Capítulo Milésimo ducentésimo nonagésimo tercero: "El seis es el número que va a tener familia” (Ramón Gómez de la Serna, 1888- 1963; escritor español)

Es curioso cómo nos gusta arroparnos en los mitos, arquetipos o leyendas. Esas palabras que implican ideas, la mayoría falsas, que a fuerza de repetirse se convierten en creencia tienen la virtud mágica de protegernos ante cosas tan sencillas pero apabullantes como la verdad.

La construcción de un mito se desarrolla en varias fases, seguramente cada una más perversa que la anterior y alimentadas por la imaginación necesitada o enfermiza de muchos, pero lo cierto es que cuando el bulo cobra forma, éste tiene vida propia y casi siempre se lanza imparable. Cruel, desbordado. Aunque en nuestro foro interno conozcamos el mezquino caldo de cultivo en que se crea y que lo que nos cuentan no resiste el análisis más superficial, es más cómodo dejarse atrapar por sus redes de seducción, sin cuestionar, sin buscar elementos que demuestren que lo que parece no es.

Todos somos víctimas de los mitos culturales, hasta los que creen no tenerlos. Y así ocurre, por ejemplo, que muchos van pensando por ahí que los gays estamos más preocupados por hacer muescas en el cabecero de una cama que por la calidad de los sentimientos de nuestra pareja; nos han hecho creer que somos más promiscuos y que sólo vivimos pendientes de un buen polvo, a punto a todas horas y en cualquier circunstancia para lidiar en el campo de batalla.

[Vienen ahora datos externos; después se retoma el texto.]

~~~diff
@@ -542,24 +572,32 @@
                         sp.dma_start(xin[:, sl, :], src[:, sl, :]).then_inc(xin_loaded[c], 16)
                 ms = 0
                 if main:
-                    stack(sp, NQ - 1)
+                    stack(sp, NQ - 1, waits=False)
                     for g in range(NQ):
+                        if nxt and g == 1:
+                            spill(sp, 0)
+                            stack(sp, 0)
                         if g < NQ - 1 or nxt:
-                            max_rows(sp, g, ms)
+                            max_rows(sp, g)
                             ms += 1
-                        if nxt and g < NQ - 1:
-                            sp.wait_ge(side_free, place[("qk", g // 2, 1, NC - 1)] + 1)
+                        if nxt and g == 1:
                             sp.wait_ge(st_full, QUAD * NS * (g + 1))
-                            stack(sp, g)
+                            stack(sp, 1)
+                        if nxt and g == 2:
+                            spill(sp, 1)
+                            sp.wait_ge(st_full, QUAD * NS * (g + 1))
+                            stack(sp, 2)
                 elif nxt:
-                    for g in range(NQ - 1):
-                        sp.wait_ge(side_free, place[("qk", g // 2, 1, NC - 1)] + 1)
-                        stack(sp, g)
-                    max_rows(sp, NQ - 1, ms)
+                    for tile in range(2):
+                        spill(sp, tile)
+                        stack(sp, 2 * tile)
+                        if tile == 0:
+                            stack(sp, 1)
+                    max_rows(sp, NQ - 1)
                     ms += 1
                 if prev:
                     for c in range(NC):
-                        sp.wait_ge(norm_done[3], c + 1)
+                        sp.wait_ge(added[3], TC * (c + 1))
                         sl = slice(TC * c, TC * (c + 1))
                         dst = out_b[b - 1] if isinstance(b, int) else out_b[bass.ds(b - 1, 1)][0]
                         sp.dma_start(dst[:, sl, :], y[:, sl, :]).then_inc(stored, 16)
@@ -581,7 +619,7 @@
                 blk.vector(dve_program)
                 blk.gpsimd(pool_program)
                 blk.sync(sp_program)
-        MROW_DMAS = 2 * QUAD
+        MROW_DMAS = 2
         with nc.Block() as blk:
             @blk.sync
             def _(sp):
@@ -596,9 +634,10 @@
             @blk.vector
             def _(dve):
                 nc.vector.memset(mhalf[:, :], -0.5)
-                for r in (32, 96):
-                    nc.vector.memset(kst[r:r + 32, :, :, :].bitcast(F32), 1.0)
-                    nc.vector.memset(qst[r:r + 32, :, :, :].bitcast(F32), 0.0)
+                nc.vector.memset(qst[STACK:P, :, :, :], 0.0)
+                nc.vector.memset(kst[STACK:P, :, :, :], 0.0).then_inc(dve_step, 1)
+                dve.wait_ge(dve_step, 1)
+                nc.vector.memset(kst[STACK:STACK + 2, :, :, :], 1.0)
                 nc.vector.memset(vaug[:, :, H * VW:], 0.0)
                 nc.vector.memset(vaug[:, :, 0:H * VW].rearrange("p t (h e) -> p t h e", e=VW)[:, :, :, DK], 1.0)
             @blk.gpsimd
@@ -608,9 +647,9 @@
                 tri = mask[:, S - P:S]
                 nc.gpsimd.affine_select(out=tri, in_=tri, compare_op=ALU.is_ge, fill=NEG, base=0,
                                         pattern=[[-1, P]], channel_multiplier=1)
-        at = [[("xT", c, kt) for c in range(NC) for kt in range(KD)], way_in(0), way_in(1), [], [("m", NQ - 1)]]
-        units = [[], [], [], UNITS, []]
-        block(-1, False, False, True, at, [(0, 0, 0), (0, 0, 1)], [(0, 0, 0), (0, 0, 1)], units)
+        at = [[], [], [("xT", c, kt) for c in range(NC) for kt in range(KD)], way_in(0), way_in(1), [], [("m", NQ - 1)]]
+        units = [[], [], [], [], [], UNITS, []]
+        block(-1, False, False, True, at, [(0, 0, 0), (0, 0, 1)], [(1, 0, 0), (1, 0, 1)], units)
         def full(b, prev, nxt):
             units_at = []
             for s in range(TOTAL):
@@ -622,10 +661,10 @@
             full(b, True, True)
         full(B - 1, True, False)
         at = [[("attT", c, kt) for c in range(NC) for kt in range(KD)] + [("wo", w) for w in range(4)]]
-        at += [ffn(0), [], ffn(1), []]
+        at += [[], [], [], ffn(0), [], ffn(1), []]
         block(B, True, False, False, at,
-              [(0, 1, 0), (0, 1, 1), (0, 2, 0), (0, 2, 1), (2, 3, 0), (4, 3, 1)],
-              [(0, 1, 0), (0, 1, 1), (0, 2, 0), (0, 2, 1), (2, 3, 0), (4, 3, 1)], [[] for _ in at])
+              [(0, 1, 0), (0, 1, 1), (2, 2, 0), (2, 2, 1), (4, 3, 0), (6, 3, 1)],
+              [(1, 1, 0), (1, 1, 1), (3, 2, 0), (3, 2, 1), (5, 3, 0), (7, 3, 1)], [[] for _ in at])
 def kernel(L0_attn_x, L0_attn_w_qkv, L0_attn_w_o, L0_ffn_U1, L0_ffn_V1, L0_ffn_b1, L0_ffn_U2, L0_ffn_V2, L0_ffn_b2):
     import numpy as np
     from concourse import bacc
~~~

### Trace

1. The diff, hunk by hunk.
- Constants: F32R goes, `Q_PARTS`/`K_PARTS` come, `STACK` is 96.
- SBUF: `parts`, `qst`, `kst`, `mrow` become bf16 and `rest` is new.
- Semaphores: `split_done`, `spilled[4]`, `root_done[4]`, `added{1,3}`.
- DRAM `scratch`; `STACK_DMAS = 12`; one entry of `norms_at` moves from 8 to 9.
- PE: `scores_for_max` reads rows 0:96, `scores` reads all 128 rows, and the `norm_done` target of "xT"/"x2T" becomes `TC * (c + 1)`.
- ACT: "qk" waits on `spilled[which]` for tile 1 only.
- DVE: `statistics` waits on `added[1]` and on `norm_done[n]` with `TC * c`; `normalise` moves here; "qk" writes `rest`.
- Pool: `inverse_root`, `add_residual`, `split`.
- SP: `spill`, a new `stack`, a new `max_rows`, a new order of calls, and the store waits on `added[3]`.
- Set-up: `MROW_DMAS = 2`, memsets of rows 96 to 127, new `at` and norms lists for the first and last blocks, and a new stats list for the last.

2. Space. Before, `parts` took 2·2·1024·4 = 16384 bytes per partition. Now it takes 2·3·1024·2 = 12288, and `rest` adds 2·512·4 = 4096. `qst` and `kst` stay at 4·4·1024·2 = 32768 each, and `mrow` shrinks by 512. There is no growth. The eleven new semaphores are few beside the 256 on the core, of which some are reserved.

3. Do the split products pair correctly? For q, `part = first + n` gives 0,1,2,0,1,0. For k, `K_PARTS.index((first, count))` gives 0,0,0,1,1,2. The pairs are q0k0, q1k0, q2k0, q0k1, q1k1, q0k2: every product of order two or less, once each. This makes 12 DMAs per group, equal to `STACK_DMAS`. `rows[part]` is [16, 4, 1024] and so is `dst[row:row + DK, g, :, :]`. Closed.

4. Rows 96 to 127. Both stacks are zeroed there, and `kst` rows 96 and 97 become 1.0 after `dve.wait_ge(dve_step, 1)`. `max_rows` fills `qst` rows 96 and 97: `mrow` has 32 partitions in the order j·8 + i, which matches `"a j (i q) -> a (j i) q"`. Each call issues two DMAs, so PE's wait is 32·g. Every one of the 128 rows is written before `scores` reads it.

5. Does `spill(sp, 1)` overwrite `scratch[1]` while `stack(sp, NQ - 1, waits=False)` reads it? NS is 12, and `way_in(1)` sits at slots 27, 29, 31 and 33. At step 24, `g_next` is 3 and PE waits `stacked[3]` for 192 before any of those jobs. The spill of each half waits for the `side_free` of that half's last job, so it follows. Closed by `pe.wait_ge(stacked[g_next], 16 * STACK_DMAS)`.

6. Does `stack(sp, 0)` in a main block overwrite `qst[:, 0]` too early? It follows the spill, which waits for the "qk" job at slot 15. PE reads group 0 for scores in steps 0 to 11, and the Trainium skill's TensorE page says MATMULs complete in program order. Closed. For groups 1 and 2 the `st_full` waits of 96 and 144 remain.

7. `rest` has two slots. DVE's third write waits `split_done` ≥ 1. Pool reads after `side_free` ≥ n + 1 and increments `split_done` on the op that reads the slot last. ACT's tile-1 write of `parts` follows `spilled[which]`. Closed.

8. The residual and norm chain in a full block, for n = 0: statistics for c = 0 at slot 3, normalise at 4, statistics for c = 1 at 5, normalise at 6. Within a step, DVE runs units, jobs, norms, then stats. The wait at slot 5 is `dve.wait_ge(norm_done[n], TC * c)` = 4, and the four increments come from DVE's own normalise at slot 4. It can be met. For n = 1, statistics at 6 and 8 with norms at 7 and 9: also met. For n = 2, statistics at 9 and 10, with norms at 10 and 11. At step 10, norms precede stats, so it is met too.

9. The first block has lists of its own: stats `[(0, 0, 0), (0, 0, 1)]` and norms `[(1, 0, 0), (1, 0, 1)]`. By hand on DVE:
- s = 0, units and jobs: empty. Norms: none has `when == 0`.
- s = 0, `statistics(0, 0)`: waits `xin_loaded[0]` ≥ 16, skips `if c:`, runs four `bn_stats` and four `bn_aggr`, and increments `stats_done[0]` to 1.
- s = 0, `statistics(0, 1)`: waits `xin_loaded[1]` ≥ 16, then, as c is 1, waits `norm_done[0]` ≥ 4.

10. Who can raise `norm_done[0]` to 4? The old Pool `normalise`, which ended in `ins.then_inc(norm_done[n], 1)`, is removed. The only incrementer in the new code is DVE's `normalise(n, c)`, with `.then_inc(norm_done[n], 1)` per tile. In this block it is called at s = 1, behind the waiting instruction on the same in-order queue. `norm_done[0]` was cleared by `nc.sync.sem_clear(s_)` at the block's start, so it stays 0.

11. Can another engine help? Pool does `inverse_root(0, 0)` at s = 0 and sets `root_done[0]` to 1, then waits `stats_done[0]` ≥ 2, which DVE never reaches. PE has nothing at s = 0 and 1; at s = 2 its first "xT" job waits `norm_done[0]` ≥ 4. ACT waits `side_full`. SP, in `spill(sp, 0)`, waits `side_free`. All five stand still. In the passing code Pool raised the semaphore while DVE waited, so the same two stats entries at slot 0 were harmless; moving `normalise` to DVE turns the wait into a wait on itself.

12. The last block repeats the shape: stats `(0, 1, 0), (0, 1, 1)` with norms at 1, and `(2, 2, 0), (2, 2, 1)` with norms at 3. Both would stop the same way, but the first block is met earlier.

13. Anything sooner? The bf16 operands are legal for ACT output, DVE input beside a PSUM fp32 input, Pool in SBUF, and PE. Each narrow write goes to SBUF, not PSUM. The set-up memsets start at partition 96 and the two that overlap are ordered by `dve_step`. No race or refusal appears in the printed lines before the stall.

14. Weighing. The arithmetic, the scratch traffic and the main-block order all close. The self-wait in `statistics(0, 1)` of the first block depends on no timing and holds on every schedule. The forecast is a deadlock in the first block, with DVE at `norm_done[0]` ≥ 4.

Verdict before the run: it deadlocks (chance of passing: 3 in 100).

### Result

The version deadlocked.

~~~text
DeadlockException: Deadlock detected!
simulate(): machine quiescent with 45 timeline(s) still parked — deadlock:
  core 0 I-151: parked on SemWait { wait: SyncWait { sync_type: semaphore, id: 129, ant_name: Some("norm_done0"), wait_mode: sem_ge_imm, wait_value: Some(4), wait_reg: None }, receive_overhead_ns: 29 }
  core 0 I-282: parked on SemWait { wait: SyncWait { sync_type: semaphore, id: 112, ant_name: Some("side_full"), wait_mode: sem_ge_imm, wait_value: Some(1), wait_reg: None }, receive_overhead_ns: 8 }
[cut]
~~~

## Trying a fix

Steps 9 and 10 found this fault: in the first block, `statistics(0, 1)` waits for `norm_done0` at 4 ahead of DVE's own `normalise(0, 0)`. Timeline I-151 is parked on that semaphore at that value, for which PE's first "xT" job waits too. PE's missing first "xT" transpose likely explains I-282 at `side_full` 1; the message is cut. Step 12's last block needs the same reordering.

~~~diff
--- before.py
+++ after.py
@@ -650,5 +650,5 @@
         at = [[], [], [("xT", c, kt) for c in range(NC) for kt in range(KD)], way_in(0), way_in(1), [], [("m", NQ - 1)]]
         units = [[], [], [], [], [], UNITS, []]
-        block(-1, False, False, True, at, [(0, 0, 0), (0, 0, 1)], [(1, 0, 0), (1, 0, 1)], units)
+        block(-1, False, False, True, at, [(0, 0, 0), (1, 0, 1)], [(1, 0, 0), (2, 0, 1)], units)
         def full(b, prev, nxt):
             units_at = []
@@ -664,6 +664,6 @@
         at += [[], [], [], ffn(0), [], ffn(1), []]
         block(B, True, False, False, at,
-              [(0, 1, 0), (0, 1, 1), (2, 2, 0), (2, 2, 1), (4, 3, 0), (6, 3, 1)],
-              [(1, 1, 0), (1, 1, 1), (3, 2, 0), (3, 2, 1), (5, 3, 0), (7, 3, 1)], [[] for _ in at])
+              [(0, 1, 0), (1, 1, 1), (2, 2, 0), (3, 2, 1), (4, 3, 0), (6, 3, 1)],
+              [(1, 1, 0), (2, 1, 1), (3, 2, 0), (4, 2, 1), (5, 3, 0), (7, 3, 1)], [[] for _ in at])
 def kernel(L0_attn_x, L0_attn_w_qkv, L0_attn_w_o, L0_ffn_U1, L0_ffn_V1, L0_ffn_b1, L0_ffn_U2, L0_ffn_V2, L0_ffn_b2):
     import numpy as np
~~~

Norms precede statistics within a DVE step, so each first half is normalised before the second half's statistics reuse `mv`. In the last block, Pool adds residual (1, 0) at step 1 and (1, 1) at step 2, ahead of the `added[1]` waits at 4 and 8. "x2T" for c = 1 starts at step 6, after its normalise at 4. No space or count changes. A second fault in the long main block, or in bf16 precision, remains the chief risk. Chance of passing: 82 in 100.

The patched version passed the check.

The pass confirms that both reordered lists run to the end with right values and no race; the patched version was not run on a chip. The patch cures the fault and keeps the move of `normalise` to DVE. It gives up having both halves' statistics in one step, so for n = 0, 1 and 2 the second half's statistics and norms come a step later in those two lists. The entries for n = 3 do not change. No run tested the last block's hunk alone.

O incluso que la relación de pareja, el matrimonio, es el perfecto antídoto para el erotismo.

Y que decir de la vida laboral, con su desproporción, con sus ambiciones siempre desmedidas, absurdas, inalcanzables. Hay algo en esta cultura del trabajo que me molesta profundamente y es precisamente esa desmesura, esa desproporción, esa absoluta falta de adecuación entre las aspiraciones que te han estado inculcando y la realidad, entre las pretensiones de estar razonablemente a gusto y la estulticia a la que tenemos que enfrentaremos cada día, entre nuestro desaforado deseo de hacer razonablemente bien una tarea para la que nos sentimos preparados y la posibilidad (o más bien la imposibilidad) de conseguirlo.

Caen los mitos, y con ellos un poco de nuestra educación sentimental porque, afortunadamente para todos, estamos aprendiendo a compartir y reclamamos el derecho a sentir igual, a ser igualmente activos o a tener las mismas reglas a la hora de lanzarnos a vivir cada día.

Hace ya seis años creí que algo por aquel entonces todavía en pañales -a lo que algunos empezaban a llamar bitácoras y otros blogs- podía ser una buena oportunidad para acabar con los mitos, sobre todo, los falsos. Romper con leyendas malintencionadas y utilizar el escaso tiempo libre -y la sobrada fantasía- en un ejercicio positivo de imaginación. Extraer toda la energía de las palabras y aprender a reconocer actitudes, sin prejuicios, de cara, y quizá filosofar un poco bajo el sol del otoño para perder el rictus de cariátide, esa imagen que se presenta impasible cada mañana, como si no pasara nada, aunque por dentro aguante estoicamente toda su historia.

Aquí sigo, con las intenciones (casi) intactas seis años después.

Pasa y tómate algo.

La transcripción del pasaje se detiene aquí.